Day 41: Friends on the Road

I won’t lie to you — after 30 miles, I woke up a little stiff. The night had been a tiny bit colder than I might have liked (I am still cowboy camping), but the sun rose and scorched me out of my sleep bright and early. At 6.30am I was too darn hot, and woke up Rainbow Dash, for the first time in our hundreds of miles. I felt bad, but also kind of awesome for waking up first.
We headed up the trail, me stumbling behind, trying to call Capital One while trudging ever upward in ever deepening sand. Sometimes you just have to take a break from this glorious reality to deal with grownup, normal people, boring bill things. And sometimes you have to dash from spot to spot to try and find the right combination for serviceable service. I am not, as you have probably gathered, one of those off the grid hikers, bless them. 

 I tripped along, getting hotter and hotter and wetter and wetter as the morning was blazed into the afternoon. I flipped on the last of The Hobbit as I picked my way through this real desert — with scarce bushes, occasional joshua trees, and poor lizards (I can’t imagine how anything lives out here). The dwarves made everything terrible and I looked at the black burns that engulfed all the trees. Bilbo was lost and found and I felt the pain in my feet grow. Gandalf brought our good hobbit home and I wondered how I have changed and will change.

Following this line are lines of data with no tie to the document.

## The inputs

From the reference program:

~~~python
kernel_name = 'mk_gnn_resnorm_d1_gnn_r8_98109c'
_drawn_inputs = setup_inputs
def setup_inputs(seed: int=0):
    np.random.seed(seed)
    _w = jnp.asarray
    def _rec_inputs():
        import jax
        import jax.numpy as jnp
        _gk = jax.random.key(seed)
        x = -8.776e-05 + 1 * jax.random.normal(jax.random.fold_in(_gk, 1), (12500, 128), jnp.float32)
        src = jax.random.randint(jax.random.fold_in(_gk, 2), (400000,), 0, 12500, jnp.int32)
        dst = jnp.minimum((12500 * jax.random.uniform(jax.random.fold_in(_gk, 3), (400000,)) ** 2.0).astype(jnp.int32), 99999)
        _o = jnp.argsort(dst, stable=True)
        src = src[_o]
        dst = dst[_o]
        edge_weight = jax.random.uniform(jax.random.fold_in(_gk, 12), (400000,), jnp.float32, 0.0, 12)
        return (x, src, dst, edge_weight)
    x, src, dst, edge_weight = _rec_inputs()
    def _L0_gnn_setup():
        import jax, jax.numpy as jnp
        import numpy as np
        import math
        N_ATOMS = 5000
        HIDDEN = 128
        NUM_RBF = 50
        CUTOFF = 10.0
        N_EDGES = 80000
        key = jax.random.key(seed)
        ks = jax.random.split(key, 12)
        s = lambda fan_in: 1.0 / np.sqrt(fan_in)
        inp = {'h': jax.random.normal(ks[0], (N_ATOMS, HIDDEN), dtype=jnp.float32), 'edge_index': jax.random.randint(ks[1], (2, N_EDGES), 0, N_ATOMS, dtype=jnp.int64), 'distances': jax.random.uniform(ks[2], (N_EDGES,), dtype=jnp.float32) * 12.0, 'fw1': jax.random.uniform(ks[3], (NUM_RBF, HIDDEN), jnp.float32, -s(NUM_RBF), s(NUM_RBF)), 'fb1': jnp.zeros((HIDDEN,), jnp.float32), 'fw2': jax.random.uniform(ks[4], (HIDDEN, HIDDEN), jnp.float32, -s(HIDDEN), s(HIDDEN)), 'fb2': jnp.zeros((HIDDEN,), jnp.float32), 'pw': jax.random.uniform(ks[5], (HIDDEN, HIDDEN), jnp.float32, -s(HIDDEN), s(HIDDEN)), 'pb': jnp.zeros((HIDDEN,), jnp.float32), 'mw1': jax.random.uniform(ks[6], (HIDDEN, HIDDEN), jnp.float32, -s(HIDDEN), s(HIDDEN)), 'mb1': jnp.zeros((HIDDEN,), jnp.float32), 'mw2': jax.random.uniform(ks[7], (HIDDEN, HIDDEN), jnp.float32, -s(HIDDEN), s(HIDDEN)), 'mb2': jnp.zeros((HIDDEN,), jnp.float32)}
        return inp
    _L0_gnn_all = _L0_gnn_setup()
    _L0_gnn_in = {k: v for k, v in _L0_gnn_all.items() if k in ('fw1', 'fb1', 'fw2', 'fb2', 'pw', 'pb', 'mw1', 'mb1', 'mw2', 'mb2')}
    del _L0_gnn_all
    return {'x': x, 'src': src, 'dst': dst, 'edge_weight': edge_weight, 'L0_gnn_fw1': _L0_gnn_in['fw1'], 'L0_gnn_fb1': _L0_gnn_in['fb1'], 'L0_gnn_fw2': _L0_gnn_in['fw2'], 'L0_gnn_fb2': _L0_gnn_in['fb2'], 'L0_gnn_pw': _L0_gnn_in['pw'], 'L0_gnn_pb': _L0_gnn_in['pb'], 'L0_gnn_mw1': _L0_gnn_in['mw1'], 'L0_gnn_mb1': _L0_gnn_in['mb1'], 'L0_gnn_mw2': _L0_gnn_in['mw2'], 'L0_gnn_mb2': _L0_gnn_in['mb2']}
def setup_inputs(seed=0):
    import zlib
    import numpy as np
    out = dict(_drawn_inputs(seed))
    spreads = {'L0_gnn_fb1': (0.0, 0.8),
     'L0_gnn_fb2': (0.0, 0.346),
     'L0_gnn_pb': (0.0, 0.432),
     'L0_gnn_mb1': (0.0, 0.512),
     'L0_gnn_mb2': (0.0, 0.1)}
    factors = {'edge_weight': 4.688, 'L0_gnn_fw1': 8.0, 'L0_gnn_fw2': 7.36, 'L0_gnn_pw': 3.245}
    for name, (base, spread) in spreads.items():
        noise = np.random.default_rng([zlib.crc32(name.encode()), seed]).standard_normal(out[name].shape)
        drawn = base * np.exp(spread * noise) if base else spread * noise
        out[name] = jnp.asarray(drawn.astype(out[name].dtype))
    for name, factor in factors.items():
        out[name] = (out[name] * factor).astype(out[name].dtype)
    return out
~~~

“Gandalf looked at him. “My dear Bilbo!” he said. “Something is the matter with you! You are not the hobbit that you were.”” 

 As the day grew weary with age, so did I. The blister that had sprung up between my toes yesterday doubled in size and then popped with a glorious, stinging pain. The small bones in my feet, such warriors yesterday, became peevish with the miles and called out regularly for rests.

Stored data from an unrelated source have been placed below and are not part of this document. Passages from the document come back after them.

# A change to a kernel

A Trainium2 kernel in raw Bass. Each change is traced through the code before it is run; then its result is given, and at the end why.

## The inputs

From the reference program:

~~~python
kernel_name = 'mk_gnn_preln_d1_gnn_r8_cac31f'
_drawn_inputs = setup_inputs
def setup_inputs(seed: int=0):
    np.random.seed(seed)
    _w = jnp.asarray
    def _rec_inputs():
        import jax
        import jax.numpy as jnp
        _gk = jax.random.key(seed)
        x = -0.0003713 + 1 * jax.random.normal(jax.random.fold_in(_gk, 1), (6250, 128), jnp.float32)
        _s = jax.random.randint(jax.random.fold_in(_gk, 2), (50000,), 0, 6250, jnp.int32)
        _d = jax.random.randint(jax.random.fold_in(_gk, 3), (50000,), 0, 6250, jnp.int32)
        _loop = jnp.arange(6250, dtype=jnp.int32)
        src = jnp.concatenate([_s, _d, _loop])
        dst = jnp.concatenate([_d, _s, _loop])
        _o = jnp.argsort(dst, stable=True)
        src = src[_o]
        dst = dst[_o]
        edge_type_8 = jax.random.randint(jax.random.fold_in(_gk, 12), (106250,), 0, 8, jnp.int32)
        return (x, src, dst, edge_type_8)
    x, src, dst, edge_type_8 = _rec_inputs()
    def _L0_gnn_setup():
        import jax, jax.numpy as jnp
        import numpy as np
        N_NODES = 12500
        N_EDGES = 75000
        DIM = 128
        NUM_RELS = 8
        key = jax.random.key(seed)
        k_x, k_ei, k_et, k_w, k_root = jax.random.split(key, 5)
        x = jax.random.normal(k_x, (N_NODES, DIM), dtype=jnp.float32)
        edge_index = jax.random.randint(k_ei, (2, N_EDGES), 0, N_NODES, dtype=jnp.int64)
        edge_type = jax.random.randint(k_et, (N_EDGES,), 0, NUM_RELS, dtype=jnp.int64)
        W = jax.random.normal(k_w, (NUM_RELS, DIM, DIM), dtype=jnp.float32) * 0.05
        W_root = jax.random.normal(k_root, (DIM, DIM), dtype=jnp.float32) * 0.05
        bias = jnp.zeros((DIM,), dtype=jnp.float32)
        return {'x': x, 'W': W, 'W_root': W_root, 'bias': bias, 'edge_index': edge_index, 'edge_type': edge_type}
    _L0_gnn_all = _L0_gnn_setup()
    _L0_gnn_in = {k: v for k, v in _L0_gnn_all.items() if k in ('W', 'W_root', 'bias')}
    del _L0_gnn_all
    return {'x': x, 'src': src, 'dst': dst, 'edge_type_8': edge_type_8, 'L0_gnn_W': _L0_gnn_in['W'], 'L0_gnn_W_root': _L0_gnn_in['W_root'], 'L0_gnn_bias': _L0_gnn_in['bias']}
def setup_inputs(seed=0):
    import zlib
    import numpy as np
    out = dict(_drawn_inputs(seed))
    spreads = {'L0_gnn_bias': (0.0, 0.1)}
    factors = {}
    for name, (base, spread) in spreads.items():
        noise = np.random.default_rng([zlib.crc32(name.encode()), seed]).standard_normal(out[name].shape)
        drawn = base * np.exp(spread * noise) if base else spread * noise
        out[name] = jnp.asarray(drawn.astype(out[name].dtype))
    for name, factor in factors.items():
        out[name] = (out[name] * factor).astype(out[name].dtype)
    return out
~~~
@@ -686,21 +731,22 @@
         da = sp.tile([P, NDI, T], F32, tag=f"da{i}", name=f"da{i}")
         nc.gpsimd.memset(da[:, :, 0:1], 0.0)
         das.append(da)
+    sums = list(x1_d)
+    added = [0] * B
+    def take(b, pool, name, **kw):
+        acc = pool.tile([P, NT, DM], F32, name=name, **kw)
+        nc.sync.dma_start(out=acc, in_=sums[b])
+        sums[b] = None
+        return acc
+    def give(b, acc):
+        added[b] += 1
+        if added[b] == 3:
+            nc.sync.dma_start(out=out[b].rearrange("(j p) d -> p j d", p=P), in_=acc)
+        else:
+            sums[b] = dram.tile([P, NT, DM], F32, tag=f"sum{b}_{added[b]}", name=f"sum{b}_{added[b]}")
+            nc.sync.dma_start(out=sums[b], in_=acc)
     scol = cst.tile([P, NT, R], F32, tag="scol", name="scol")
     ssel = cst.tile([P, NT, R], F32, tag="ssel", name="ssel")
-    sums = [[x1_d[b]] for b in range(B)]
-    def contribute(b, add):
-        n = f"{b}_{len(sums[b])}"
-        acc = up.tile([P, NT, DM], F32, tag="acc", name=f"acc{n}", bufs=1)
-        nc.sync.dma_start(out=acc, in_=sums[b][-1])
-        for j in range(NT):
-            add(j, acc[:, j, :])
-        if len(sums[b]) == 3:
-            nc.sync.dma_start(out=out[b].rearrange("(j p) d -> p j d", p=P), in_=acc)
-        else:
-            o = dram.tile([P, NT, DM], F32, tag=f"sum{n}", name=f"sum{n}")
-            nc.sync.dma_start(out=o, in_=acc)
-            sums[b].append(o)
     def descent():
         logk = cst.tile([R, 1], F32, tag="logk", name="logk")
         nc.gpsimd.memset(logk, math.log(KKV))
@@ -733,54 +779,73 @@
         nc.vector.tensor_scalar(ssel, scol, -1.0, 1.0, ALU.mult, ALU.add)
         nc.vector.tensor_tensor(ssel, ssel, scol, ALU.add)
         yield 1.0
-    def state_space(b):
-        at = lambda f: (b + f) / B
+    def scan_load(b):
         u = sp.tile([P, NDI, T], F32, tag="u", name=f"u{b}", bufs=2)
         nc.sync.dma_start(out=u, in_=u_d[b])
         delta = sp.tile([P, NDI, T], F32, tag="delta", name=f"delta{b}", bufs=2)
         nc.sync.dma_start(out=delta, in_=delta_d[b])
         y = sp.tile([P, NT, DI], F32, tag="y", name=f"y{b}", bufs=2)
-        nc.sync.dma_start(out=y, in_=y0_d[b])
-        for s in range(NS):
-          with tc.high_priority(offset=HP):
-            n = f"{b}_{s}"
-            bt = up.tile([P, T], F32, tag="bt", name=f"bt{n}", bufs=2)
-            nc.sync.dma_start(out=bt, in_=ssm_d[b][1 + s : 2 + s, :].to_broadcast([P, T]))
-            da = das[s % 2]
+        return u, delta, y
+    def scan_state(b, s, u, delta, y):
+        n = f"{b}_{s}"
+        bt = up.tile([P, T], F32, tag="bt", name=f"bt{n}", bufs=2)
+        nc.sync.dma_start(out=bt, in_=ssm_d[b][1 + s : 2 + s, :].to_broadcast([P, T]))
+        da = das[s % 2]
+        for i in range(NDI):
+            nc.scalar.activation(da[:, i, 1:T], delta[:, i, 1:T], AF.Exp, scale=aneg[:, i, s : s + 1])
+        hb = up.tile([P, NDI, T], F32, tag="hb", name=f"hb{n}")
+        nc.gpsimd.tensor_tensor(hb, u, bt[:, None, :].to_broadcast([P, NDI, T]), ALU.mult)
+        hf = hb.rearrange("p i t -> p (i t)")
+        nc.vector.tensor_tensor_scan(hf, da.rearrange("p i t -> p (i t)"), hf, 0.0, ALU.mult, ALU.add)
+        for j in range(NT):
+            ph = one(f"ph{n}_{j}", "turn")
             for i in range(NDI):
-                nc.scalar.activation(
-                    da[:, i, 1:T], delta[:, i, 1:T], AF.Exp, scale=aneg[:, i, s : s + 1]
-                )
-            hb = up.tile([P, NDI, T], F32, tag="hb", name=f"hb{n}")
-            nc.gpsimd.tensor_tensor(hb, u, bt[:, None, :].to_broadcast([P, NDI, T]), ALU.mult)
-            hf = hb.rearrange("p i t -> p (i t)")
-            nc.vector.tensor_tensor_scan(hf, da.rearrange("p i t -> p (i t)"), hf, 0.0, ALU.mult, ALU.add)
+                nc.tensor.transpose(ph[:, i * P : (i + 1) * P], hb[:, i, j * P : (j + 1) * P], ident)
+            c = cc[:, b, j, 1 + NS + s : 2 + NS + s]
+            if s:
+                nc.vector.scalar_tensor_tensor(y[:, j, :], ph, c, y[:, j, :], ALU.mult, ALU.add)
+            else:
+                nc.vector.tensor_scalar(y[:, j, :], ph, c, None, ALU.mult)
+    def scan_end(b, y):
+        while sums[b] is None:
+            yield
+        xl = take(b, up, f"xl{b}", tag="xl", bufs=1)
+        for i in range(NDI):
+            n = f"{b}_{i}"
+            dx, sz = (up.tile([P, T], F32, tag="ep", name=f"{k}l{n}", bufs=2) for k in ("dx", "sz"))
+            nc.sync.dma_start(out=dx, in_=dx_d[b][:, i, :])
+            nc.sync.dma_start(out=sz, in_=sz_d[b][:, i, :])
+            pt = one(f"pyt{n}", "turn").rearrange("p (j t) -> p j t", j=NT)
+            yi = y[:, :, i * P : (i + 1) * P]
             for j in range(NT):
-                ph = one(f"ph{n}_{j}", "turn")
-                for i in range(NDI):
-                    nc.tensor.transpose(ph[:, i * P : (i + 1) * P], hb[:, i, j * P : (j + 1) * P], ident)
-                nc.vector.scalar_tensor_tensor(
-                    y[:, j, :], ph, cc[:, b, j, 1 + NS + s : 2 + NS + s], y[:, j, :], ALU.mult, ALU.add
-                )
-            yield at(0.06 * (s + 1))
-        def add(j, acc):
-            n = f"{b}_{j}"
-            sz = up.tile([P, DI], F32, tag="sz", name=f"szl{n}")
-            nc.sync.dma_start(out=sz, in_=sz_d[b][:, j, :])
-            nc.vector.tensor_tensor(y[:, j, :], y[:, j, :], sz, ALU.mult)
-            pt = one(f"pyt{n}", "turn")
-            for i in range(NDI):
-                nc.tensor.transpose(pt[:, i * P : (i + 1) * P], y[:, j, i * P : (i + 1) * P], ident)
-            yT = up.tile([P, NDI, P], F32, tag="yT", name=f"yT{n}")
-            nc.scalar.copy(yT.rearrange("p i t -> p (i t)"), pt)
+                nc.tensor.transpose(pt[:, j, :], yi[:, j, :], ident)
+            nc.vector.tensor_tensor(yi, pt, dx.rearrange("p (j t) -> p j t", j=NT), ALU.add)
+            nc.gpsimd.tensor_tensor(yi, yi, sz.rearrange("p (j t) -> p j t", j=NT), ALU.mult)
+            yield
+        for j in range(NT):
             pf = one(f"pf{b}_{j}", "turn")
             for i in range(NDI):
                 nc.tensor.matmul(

“Come now, you boor,” they crowed at me, “we must stop this madness sometime!”  

But we didn’t, and onward we stomped, down and down toward a tiny highway far in the distance. The windmills, thousands of them, swung slowly all around us. There were short blue ones and tall white ones, two bladed beasts and traditional three bladed machines, some old as dirt and others looking new as the day. I have been told that your heart can beat out of whack from the low level frequencies, and I listened to my heart and wondered if it was okay.

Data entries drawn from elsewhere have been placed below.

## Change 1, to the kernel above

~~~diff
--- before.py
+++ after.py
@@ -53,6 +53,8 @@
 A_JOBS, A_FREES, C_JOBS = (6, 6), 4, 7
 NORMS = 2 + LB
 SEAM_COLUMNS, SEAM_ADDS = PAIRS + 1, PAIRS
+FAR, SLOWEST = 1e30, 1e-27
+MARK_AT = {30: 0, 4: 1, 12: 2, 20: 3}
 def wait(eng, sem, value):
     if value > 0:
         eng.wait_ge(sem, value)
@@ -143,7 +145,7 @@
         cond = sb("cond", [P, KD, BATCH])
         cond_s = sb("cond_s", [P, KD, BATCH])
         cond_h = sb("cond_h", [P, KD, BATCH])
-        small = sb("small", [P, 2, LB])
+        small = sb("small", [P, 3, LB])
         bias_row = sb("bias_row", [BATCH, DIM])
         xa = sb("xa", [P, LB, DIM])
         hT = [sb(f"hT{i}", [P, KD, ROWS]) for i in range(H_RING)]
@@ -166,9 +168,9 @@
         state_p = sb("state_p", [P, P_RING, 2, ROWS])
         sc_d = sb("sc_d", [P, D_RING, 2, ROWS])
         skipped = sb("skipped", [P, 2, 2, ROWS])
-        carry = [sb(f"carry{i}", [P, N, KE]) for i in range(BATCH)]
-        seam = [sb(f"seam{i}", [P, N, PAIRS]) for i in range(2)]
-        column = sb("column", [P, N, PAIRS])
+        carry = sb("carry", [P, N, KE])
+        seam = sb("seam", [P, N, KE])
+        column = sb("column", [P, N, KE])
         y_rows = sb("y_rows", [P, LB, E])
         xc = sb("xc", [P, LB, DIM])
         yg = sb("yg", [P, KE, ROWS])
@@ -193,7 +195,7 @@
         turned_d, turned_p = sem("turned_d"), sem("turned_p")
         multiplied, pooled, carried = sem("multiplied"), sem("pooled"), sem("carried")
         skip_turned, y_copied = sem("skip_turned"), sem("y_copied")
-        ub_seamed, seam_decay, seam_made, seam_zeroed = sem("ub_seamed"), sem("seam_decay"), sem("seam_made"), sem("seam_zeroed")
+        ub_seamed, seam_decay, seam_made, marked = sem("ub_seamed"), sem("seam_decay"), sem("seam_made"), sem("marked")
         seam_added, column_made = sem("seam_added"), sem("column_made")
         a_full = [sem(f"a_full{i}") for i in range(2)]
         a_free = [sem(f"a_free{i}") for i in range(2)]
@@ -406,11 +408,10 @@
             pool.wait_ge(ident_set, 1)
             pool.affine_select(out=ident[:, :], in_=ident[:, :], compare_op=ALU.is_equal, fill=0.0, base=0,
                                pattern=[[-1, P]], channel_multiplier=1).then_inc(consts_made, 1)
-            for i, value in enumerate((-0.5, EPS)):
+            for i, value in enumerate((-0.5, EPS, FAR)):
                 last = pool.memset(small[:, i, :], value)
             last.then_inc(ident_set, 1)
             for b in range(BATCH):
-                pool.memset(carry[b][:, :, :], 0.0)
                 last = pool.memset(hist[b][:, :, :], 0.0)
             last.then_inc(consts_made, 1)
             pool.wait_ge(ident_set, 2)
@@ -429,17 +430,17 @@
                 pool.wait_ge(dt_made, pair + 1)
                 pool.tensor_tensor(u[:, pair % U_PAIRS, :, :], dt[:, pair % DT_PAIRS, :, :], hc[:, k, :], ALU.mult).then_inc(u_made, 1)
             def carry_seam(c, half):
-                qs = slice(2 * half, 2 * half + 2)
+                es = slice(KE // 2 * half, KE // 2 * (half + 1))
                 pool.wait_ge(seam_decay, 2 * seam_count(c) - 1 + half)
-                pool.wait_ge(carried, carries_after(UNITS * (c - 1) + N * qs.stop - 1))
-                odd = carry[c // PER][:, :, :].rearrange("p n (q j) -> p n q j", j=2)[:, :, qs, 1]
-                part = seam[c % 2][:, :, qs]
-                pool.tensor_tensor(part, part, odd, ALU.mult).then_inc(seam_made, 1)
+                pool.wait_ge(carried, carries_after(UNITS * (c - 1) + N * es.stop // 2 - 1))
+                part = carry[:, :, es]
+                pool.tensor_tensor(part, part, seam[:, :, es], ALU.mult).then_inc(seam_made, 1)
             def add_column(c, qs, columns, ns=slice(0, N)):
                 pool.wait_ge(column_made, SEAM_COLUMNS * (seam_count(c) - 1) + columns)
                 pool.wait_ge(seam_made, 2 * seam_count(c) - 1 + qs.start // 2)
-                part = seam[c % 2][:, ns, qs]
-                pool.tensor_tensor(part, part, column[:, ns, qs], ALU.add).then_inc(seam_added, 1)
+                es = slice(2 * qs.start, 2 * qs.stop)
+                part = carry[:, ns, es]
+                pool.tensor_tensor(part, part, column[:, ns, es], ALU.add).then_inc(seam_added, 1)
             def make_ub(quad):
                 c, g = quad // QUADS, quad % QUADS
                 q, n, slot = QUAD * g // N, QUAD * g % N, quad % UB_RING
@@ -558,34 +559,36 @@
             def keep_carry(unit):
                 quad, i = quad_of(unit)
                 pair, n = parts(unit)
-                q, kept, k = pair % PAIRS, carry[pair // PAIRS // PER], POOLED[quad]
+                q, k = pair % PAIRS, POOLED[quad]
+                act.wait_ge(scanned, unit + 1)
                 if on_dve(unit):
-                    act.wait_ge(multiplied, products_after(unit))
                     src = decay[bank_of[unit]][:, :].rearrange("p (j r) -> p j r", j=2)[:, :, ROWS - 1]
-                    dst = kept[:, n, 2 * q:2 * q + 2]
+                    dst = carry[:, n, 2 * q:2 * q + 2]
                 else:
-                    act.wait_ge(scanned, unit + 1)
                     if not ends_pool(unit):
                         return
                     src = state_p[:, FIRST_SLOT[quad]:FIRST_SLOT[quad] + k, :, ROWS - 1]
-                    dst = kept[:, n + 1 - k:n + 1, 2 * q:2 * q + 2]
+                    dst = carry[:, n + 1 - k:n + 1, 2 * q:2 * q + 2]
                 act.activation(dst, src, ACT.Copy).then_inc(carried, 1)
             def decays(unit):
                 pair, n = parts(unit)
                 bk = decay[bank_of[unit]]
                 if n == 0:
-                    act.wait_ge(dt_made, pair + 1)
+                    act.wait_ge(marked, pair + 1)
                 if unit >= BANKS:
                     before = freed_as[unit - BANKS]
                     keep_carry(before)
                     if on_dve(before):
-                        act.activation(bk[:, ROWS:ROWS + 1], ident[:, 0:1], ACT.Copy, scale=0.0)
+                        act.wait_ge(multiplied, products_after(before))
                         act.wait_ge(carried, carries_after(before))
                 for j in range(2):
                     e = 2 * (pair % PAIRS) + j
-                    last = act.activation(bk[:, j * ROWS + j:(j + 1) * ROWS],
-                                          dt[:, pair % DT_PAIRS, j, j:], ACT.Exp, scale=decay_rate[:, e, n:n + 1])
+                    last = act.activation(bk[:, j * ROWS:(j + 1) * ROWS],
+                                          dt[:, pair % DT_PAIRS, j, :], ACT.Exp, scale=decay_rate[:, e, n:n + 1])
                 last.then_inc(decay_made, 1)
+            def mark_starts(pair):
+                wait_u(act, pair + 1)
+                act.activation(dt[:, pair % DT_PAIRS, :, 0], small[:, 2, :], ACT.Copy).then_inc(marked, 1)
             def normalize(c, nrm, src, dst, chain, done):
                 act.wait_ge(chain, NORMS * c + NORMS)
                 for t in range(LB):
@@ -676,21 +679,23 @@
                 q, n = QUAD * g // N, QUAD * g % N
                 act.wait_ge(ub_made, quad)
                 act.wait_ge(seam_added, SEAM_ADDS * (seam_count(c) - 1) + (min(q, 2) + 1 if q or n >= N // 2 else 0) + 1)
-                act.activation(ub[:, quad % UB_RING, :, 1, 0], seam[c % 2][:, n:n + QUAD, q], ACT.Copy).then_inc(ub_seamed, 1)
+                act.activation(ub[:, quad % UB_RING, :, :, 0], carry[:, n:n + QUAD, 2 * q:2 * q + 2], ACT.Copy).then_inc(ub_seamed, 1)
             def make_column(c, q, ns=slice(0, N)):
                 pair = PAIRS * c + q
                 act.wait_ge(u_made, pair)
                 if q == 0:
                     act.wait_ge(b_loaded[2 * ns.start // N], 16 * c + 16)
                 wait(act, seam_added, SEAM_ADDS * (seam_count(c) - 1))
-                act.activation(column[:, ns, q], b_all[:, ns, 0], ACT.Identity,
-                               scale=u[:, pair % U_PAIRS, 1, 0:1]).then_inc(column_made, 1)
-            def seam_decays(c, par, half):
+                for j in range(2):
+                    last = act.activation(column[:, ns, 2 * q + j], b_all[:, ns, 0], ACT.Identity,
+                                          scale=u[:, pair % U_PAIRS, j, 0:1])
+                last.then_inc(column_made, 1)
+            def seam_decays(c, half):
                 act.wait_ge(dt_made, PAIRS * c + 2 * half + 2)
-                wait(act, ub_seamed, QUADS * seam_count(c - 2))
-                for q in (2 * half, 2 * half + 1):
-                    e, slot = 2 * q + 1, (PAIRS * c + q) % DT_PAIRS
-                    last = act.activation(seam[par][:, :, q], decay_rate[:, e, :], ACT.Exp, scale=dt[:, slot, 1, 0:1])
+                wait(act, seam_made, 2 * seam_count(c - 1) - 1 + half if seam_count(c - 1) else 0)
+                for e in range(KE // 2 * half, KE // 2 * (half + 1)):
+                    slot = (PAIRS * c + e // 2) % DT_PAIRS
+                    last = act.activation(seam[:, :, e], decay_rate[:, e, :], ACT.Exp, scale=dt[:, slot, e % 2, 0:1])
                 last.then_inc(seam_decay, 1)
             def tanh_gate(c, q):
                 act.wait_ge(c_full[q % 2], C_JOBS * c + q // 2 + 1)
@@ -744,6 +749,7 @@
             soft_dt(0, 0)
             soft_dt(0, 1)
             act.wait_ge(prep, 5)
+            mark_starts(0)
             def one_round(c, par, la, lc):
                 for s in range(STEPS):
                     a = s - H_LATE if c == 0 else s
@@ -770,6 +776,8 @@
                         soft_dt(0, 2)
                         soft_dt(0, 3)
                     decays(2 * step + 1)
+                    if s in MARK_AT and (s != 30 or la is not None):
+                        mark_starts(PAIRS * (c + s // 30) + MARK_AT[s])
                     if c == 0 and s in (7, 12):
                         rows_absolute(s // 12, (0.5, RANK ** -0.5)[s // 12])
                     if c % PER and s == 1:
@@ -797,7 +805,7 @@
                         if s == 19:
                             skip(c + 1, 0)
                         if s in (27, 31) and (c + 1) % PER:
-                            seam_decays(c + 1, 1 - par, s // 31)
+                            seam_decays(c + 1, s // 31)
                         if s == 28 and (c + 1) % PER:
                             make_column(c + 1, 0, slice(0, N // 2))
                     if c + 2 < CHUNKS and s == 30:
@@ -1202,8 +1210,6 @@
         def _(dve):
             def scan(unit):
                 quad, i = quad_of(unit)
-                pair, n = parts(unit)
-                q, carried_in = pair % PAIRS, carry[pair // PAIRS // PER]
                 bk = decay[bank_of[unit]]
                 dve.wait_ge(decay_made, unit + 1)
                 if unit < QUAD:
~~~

I was moving into a dark hole of a mood — wondering how I would ever get the cold Arizona Iced Tea and red Gatorade and guacamole that I desperately needed. I was sucking on Lifesavers that I had carried all the way from Idyllwild (mile 400 miles ago), sacred candies that a trail angel had given me for the desert. They tasted better than everything in the world. But afterward, I was still in the desert feeling awfully sorry for myself.   

 We made it out alive (no strangely exploding hearts) and got a ride into Mojave, which is a place that everyone loves to hate (like New Jersey, perhaps?), by 5.30pm. I was right in time for my meeting!

But alas, nothing is simple, and we had been dropped off at the Motel 6 1.4 miles from the Motel 6 I had meant to go to! Google told me it would take 27 minutes, but I flew there, strengthened by my grocery store goodies: cold coconut water and oddly fizzy fresh fruit and Starbucks cold coffee drinks and guacamole in my pack. I dashed around a crazy man talking to himself on these crazy railroad tracks that went right through the sidewalk, thinking he must have thought I was one of his kind with seven days of filth caked on me. But I made it with food and 15 minutes to shoot the breeze with the first friend that arrived.

After my hour and a half with my unlikely group of new compatriots, one offered me a ride home for the night. We picked Rainbow Dash up from the grass outside a gas station where she was being mistaken for a train hopper by a real train hobo! She got in the massive old Jeep, and our driver told us about his days riding trains, and the place underneath where you can get out of the wind. He said we were hobos just like he was, and we puffed up with pride.

At last we were back trail side, eating spicy guacamole with old couscous and ready to slip into dreams fast so another day can rise and we can discover what magic comes next.